California’s Asian community is eager to get the vote out

World Today

With the U.S. midterm elections just around the corner, the push is on to get out the vote. Unlike years past, the Asian community is eager to head to the polls this November, despite a lack of outreach by candidates to Asian voters.

CGTN’s May Lee takes a closer look.

At a recent phone banking event, high school students were manning the phones. They’re too young to vote, but old enough to get out the vote. The election phone bank is an effort by the Orange County Asian Pacific Islander Community Alliance, or OCAPICA.

Orange County, just south of Los Angeles, has the third largest Asian population in the country, and the Asian vote is fast becoming a crucial one. Even so, candidates are falling short in reaching out.

“Many of our voters when we call them, they’re like, you’re the first person who has ever called in language, in my native language. No one else is outreaching to us,” Mary Anne Foo, Executive Director of OCAPICA said. 

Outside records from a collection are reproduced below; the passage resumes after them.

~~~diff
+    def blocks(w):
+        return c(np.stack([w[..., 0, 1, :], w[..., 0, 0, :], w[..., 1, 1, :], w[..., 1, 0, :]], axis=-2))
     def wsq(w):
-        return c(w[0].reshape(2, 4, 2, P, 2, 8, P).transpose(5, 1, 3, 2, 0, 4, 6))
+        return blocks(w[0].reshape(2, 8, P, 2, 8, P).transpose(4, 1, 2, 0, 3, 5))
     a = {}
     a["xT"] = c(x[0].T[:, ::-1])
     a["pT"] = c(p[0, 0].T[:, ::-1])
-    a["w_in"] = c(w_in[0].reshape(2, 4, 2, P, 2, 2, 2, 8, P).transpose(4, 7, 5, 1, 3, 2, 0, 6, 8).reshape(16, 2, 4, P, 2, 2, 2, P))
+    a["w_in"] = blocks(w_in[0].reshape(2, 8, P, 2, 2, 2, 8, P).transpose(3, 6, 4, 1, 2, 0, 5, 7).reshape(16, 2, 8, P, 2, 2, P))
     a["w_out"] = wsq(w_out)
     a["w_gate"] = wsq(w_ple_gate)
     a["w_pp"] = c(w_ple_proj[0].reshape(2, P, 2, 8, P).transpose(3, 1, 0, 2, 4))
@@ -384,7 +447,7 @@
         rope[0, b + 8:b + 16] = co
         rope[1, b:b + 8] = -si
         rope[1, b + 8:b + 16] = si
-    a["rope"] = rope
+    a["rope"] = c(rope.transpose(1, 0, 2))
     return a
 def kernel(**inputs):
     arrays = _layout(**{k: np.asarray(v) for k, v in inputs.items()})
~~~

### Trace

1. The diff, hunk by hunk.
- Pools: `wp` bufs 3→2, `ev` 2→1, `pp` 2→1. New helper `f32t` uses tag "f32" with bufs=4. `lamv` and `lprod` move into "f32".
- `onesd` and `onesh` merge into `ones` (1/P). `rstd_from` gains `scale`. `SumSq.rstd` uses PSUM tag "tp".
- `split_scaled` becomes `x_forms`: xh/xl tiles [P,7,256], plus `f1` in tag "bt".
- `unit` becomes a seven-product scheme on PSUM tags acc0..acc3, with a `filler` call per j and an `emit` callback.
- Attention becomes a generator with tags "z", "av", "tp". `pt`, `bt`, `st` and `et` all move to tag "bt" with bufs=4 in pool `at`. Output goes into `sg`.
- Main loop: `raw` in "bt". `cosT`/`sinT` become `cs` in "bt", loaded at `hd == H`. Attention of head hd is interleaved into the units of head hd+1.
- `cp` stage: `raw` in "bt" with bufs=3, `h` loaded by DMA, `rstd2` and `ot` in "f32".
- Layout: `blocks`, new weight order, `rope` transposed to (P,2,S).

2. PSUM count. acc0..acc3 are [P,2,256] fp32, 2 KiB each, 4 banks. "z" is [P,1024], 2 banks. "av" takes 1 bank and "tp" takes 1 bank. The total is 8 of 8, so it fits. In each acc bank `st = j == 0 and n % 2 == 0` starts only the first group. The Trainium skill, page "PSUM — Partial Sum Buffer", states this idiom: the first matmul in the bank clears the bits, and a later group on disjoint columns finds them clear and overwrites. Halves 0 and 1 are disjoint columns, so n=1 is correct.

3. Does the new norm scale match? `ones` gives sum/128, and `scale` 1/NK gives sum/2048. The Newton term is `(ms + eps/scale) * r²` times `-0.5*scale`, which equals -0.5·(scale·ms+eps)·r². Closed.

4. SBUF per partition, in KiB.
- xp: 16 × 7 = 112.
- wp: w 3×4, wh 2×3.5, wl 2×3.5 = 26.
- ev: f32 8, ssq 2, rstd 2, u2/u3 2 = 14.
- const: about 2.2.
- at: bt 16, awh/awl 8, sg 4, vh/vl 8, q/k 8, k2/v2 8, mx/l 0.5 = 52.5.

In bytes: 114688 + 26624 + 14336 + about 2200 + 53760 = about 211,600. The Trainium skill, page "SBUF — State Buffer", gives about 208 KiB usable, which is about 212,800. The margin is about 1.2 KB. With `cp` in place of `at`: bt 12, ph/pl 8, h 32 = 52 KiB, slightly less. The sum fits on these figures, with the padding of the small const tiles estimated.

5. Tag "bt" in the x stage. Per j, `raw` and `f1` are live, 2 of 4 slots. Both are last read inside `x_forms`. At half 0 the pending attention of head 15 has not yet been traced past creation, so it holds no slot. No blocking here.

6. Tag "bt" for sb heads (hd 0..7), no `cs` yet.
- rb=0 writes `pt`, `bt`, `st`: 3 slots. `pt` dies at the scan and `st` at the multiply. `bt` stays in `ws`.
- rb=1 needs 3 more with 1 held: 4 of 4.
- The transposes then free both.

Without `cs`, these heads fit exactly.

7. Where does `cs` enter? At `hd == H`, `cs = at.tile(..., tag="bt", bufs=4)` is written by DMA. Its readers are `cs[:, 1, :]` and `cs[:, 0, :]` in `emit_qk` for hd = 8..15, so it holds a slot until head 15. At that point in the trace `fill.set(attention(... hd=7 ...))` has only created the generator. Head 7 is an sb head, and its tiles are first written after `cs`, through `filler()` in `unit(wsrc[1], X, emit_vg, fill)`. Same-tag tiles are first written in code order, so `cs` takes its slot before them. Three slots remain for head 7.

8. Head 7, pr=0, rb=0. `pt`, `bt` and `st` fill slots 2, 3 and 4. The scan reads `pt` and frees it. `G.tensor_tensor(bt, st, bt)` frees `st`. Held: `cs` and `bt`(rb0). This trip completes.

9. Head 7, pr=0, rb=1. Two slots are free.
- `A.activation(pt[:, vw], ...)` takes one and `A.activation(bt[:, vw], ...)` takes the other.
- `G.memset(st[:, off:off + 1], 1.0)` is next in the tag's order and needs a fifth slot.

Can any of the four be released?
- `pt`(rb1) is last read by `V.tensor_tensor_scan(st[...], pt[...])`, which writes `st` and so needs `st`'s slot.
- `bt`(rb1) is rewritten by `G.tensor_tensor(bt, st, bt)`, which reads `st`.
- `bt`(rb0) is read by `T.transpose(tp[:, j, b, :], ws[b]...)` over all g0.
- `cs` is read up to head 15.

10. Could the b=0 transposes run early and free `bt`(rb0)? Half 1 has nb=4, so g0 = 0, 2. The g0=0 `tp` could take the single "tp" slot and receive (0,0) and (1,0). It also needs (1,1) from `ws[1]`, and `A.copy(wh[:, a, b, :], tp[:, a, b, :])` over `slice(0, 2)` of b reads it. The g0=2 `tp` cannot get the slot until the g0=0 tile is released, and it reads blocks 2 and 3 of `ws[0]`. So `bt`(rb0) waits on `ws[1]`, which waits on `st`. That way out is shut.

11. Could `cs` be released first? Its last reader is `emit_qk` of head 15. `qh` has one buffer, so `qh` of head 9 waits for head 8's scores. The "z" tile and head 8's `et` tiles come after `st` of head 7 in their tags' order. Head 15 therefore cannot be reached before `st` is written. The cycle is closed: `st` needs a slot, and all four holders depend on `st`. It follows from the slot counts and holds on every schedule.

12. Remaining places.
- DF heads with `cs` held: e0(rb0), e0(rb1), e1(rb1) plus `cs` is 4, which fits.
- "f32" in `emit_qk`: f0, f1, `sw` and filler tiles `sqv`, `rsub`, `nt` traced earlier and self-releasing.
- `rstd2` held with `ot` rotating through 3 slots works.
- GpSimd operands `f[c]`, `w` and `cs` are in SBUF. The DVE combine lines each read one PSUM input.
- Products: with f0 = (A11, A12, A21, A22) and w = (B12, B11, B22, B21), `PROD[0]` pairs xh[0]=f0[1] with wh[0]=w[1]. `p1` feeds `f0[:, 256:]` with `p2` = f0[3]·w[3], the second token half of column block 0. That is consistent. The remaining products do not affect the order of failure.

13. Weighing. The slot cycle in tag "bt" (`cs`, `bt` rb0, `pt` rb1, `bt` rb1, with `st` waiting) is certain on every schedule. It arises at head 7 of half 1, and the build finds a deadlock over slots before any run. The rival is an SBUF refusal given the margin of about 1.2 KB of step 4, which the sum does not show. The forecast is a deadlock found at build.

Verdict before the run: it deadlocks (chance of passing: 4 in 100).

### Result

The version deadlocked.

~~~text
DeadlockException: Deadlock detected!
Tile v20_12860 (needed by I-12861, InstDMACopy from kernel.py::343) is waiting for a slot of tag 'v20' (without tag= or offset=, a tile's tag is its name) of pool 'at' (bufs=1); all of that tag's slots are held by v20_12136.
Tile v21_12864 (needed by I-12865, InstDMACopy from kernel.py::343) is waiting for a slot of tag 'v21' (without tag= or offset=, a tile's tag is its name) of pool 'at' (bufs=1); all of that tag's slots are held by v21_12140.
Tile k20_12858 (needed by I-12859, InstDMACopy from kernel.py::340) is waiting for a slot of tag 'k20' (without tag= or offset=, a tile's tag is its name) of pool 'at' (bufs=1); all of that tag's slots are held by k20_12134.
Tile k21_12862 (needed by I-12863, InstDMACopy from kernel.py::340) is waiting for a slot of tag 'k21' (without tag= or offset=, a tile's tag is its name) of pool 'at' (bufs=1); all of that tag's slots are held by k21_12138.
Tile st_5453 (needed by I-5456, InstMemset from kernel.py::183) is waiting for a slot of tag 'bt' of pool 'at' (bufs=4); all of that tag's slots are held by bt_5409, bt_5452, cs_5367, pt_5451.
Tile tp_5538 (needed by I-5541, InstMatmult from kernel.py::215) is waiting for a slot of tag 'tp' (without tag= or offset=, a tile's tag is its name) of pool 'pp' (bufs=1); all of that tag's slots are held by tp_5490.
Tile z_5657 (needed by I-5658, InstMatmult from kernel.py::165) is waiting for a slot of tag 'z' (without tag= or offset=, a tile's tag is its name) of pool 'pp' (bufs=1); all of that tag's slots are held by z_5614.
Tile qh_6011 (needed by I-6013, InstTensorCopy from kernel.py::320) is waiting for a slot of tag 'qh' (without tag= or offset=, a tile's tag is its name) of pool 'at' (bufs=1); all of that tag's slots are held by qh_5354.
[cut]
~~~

Despite that, Asian voters are still eager to engage in the upcoming midterms.

OCAPICA is seeing a noticeable change in the level of voter interest, which supports a recent survey of Asian and Pacific Islanders across the country. About 48 percent polled said they are more enthusiastic about voting this year compared to only 28 percent in 2014.

The survey also found 52-percent of Asian voters have an unfavorable view of the Republican party, versus a 58-percent favorable view of Democrats. When it comes to Donald Trump, 58-percent also disapprove of his job as president.

Some of the most important issues to Asian voters are jobs and the economy, education, gun control, and citizenship. At the University of California Irvine (UC Irvine), Asian students are more energized than most, because the issues are personal.

“More of the active students are coming from those backgrounds because they’ve seen the impact of things like immigration and refugee policy on their families, on their communities,” Bill Maurer, UC Irvine’s Dean of Social Sciences said.

“My parents are refugees from Vietnam,” said college student Annie Nguyen, “so it was really important for them to have that political freedom to vote.”

Another college student Kala Gin said, “To me voting is about having our voices heard because representation matters, especially for young people and communities of color.”

Asian Americans’ growing interest in political engagement gives advocates hope this is the start of a powerful force that will no longer be dismissed and ignored.

“Asian Americans are a force to be reckoned with, and so I think that we’re still coming of age as a community,” said Sylvia Kim, regional director of Asian Americans Advancing Justice Orange County, “but I look forward to the day when we can truly be a political force to be reckoned with as well.”

With Asian-Americans becoming the fastest-growing voting bloc in the U.S., that day of reckoning may come sooner than later.